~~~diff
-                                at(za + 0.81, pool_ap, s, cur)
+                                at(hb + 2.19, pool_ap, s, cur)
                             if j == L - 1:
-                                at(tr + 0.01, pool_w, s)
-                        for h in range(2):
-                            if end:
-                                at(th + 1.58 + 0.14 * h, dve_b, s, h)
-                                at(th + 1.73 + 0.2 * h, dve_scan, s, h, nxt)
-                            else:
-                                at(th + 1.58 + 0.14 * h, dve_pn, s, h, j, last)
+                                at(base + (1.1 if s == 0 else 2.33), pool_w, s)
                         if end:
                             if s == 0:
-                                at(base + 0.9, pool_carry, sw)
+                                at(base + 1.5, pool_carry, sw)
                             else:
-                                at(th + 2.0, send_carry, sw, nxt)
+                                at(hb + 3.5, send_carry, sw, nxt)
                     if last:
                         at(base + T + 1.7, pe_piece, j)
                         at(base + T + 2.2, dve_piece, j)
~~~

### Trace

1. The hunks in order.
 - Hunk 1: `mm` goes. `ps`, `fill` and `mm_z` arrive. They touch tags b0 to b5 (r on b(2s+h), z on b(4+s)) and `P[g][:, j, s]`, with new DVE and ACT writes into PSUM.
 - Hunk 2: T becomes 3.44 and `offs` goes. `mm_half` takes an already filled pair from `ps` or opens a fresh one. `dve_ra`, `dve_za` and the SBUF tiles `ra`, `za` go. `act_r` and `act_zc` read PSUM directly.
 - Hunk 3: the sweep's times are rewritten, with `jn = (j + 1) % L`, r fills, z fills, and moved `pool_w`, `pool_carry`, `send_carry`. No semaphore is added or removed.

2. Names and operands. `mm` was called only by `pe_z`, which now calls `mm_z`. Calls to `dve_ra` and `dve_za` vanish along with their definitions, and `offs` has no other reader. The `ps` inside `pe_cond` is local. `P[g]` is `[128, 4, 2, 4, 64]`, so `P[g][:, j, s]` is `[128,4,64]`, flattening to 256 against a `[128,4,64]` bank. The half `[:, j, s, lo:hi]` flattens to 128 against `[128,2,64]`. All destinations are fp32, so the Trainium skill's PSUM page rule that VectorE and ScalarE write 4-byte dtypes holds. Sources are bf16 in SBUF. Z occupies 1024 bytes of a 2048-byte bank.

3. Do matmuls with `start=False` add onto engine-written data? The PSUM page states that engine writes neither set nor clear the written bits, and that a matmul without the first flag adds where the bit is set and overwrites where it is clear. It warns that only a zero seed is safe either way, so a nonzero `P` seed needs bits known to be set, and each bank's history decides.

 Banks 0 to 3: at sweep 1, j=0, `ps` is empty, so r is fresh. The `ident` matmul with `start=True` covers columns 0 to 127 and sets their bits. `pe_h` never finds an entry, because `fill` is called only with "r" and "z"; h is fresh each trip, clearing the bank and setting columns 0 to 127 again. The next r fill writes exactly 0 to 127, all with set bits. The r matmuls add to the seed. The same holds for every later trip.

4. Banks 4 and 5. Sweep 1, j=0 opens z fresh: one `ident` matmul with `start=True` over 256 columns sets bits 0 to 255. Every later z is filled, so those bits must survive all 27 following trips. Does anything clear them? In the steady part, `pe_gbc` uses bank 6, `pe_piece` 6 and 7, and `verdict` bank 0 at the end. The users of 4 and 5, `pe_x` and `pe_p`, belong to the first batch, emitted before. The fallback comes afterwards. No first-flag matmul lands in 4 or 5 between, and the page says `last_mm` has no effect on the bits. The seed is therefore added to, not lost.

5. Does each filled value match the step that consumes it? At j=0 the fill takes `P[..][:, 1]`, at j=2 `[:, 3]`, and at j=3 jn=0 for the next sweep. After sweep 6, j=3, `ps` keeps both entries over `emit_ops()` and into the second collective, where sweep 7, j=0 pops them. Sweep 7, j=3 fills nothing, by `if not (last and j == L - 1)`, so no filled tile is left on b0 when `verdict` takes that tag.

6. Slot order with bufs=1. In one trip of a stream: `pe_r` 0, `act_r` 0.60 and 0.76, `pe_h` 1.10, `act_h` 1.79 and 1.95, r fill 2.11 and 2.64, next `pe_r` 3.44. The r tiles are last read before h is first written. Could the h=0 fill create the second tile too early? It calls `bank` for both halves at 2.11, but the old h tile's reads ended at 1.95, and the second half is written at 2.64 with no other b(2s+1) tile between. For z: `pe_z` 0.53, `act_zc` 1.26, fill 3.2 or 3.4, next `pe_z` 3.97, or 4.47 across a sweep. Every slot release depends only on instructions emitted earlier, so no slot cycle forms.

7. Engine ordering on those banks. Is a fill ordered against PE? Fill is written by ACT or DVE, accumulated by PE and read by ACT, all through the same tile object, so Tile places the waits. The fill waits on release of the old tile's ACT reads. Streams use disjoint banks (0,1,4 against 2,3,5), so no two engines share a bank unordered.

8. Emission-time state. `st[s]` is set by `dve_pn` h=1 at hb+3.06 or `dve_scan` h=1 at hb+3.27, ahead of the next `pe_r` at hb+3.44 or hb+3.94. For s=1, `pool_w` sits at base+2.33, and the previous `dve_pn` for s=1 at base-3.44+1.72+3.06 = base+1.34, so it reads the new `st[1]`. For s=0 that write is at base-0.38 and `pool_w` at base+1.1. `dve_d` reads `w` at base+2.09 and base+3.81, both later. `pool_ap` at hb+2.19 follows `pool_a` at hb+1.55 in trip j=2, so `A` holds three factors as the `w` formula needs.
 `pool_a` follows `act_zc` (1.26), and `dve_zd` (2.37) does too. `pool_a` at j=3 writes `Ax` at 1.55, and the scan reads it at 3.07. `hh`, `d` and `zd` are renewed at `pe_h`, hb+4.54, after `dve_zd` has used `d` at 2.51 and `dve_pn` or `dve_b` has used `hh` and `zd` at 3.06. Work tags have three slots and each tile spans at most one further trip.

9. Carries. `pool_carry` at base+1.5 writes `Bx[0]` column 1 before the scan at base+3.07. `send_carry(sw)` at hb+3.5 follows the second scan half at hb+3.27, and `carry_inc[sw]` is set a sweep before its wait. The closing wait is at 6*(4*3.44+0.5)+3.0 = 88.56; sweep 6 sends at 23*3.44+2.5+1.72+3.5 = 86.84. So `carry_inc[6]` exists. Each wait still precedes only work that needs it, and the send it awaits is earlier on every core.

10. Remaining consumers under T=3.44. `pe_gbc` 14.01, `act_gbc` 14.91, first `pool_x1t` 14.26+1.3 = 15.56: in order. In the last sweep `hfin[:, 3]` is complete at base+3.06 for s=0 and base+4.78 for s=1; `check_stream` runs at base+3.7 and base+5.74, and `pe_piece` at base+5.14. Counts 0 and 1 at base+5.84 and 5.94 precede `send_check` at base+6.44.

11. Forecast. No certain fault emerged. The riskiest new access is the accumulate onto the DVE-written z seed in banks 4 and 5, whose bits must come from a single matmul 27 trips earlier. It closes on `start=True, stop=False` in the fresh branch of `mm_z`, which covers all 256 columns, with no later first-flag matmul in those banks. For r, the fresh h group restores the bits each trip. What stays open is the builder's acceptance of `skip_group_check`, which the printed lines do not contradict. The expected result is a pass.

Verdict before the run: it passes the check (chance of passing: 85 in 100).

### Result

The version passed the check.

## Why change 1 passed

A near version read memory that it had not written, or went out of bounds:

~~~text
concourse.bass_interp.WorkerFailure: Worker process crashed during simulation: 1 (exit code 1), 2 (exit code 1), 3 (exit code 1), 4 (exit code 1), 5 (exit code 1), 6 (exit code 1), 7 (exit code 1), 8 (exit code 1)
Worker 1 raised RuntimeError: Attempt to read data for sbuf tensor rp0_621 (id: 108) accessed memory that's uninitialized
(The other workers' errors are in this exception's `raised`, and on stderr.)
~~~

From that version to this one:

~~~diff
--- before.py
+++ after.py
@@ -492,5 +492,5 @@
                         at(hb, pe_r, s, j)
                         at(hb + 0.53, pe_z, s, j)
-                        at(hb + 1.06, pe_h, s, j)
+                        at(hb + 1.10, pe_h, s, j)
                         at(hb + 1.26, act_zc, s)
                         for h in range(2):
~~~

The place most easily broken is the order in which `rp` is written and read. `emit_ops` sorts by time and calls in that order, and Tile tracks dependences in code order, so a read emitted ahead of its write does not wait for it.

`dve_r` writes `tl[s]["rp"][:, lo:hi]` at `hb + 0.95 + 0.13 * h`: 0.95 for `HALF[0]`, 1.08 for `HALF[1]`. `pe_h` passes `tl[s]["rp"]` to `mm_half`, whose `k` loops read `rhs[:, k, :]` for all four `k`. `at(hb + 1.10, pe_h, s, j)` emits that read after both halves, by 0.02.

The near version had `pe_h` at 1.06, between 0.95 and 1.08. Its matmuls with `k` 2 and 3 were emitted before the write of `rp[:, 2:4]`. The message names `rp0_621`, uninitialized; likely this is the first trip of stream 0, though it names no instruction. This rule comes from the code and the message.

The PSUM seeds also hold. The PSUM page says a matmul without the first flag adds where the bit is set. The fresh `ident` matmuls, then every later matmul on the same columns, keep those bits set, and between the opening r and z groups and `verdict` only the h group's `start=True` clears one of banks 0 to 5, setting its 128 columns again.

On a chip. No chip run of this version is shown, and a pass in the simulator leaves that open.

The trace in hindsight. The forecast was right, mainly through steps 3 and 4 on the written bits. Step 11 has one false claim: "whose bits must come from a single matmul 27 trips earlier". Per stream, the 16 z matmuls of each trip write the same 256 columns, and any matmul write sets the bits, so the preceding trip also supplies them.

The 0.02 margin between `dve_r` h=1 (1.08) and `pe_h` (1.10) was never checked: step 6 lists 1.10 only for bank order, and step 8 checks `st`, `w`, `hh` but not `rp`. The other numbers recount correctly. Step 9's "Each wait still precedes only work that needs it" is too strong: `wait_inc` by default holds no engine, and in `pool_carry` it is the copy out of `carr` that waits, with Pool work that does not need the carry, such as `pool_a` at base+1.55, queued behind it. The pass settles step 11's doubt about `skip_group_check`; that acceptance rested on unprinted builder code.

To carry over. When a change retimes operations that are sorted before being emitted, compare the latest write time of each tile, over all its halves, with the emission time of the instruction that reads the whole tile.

— Exercise objective —
Taking the entries above, print exactly the lines starting at the line with "2. Names and" and ending at the line with "Banks 0 to 3: at", both included.

— Solution —
2. Names and operands. `mm` was called only by `pe_z`, which now calls `mm_z`. Calls to `dve_ra` and `dve_za` vanish along with their definitions, and `offs` has no other reader. The `ps` inside `pe_cond` is local. `P[g]` is `[128, 4, 2, 4, 64]`, so `P[g][:, j, s]` is `[128,4,64]`, flattening to 256 against a `[128,4,64]` bank. The half `[:, j, s, lo:hi]` flattens to 128 against `[128,2,64]`. All destinations are fp32, so the Trainium skill's PSUM page rule that VectorE and ScalarE write 4-byte dtypes holds. Sources are bf16 in SBUF. Z occupies 1024 bytes of a 2048-byte bank.

3. Do matmuls with `start=False` add onto engine-written data? The PSUM page states that engine writes neither set nor clear the written bits, and that a matmul without the first flag adds where the bit is set and overwrites where it is clear. It warns that only a zero seed is safe either way, so a nonzero `P` seed needs bits known to be set, and each bank's history decides.

 Banks 0 to 3: at sweep 1, j=0, `ps` is empty, so r is fresh. The `ident` matmul with `start=True` covers columns 0 to 127 and sets their bits. `pe_h` never finds an entry, because `fill` is called only with "r" and "z"; h is fresh each trip, clearing the bank and setting columns 0 to 127 again. The next r fill writes exactly 0 to 127, all with set bits. The r matmuls add to the seed. The same holds for every later trip.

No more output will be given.